Potensi tindak pidana korupsi (tipikor) menguap dari celah-celah prosedur yang dilanggar secara sistematis. Kejanggalan itulah pintu pembuka yang tak bisa diabaikan begitu saja.
Bank Nagari juga dinilai tidak jujur dan tidak konsisten dalam narasi publiknya. Kepada publik, mereka merilis capaian dan kinerja yang “luar biasa”. Namun di hadapan DPRD Sumbar, laporan berbeda muncul: penuh kerugian dan kegagalan. Ini bukan lagi salah komunikasi, tapi indikasi adanya dua wajah yang bertolak belakang. Ironisnya, wajah ganda ini dibiarkan begitu saja.
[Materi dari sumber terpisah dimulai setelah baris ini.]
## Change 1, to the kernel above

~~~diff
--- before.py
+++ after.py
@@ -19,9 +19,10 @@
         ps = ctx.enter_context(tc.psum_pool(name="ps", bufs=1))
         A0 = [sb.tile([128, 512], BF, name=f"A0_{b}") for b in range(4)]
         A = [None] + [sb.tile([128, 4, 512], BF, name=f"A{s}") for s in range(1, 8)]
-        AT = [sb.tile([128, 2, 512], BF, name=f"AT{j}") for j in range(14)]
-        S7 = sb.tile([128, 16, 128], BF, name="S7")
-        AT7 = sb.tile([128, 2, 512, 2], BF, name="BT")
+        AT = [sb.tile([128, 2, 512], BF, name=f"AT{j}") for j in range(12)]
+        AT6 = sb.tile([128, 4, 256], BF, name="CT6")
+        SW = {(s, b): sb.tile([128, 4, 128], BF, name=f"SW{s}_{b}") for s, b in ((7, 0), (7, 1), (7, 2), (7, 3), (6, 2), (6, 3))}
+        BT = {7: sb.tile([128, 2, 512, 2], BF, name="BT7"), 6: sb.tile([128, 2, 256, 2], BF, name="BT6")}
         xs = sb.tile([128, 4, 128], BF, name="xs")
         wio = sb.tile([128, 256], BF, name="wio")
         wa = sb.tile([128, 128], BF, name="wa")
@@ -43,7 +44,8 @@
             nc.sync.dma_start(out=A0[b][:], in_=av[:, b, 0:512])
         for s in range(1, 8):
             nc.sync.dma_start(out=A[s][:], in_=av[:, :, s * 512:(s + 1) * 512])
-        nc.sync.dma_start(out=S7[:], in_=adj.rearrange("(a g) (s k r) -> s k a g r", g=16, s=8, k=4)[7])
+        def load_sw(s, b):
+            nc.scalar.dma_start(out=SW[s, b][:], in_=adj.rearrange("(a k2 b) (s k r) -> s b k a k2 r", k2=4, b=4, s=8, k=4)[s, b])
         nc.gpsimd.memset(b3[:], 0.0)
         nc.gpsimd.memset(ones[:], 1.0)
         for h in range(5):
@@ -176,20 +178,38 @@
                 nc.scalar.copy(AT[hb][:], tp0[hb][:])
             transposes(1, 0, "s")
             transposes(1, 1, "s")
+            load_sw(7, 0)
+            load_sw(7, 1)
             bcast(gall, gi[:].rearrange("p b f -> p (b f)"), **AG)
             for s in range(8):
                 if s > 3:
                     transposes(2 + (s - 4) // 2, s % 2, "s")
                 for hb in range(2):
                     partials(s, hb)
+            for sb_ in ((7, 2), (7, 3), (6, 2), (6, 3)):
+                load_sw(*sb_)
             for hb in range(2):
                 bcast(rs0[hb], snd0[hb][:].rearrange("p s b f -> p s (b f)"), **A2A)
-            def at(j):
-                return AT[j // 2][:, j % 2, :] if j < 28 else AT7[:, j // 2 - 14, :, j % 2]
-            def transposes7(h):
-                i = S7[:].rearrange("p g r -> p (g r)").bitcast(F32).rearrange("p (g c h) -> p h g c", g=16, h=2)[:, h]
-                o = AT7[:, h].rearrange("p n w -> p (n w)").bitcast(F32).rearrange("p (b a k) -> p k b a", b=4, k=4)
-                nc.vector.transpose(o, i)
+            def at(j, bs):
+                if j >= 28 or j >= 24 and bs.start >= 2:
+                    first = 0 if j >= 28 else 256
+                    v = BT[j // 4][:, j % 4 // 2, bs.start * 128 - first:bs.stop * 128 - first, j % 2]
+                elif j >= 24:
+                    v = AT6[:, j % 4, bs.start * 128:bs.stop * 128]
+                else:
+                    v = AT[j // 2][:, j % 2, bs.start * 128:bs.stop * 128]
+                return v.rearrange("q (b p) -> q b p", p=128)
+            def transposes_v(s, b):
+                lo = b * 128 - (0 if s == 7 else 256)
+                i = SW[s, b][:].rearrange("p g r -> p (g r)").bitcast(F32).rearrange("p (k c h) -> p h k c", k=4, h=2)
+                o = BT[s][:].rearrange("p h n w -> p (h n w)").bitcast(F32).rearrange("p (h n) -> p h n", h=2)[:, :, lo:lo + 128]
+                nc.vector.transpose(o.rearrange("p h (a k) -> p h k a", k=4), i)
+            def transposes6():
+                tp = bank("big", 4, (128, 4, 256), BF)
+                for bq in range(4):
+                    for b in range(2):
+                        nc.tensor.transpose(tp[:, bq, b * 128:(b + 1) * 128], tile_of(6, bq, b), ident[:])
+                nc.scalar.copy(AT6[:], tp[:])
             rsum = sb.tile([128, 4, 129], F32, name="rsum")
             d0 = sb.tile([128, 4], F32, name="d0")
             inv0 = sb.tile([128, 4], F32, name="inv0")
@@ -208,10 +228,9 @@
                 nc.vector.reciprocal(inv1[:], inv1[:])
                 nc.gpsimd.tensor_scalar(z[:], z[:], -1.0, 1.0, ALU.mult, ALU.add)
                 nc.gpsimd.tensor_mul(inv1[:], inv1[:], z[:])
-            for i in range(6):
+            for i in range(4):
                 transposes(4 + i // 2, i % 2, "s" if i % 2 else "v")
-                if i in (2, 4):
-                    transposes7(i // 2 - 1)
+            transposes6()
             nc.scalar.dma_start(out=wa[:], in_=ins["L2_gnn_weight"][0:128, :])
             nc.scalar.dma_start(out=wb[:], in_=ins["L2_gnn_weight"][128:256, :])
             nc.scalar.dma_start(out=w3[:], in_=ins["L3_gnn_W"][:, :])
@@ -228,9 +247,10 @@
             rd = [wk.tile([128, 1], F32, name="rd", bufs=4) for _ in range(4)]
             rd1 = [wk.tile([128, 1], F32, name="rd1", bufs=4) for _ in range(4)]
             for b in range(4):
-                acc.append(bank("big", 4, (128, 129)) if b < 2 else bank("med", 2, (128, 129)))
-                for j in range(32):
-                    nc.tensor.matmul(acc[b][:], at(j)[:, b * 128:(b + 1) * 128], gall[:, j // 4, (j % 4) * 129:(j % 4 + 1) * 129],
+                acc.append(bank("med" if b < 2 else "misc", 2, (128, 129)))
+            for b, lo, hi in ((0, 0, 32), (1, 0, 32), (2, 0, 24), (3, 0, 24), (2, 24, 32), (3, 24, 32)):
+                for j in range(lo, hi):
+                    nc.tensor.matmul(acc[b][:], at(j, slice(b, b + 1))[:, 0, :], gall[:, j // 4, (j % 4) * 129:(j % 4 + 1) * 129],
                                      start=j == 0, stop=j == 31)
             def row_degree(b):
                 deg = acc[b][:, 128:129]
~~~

Lebih jauh, dalam praktik pemberian kredit, standar ganda pun diterapkan. Untuk nasabah umum, prosedurnya ketat. Tapi untuk pihak-pihak tertentu, aturan bisa dinegosiasikan, bahkan “diimprovisasi” demi mengejar target. Ini membuka ruang spekulasi dan memperbesar celah korupsi. Aksi tutup mata dan telinga jadi kunci keberhasilan praktik menyimpang ini.
Yang paling mencemaskan: jika pengawasan publik longgar, kejahatan akan menjamur. Tapi sebaliknya, jika sorotan tajam dan konsisten dijaga, peluang korupsi dan penyalahgunaan wewenang akan menyempit.
Kita tidak bisa bergantung hanya pada laporan sepihak, apalagi dari pihak yang sedang dalam sorotan. OJK harus lebih dari sekadar lembaga pemberi stempel prosedural. Ia harus jadi benteng integritas perbankan. Karena jika tidak, kita hanya akan menyaksikan lelucon prosedural yang berulang lelucon yang biayanya ditanggung publik.
“Mereka piawai membuat lelucon. Tapi publik tidak sedang ingin tertawa.”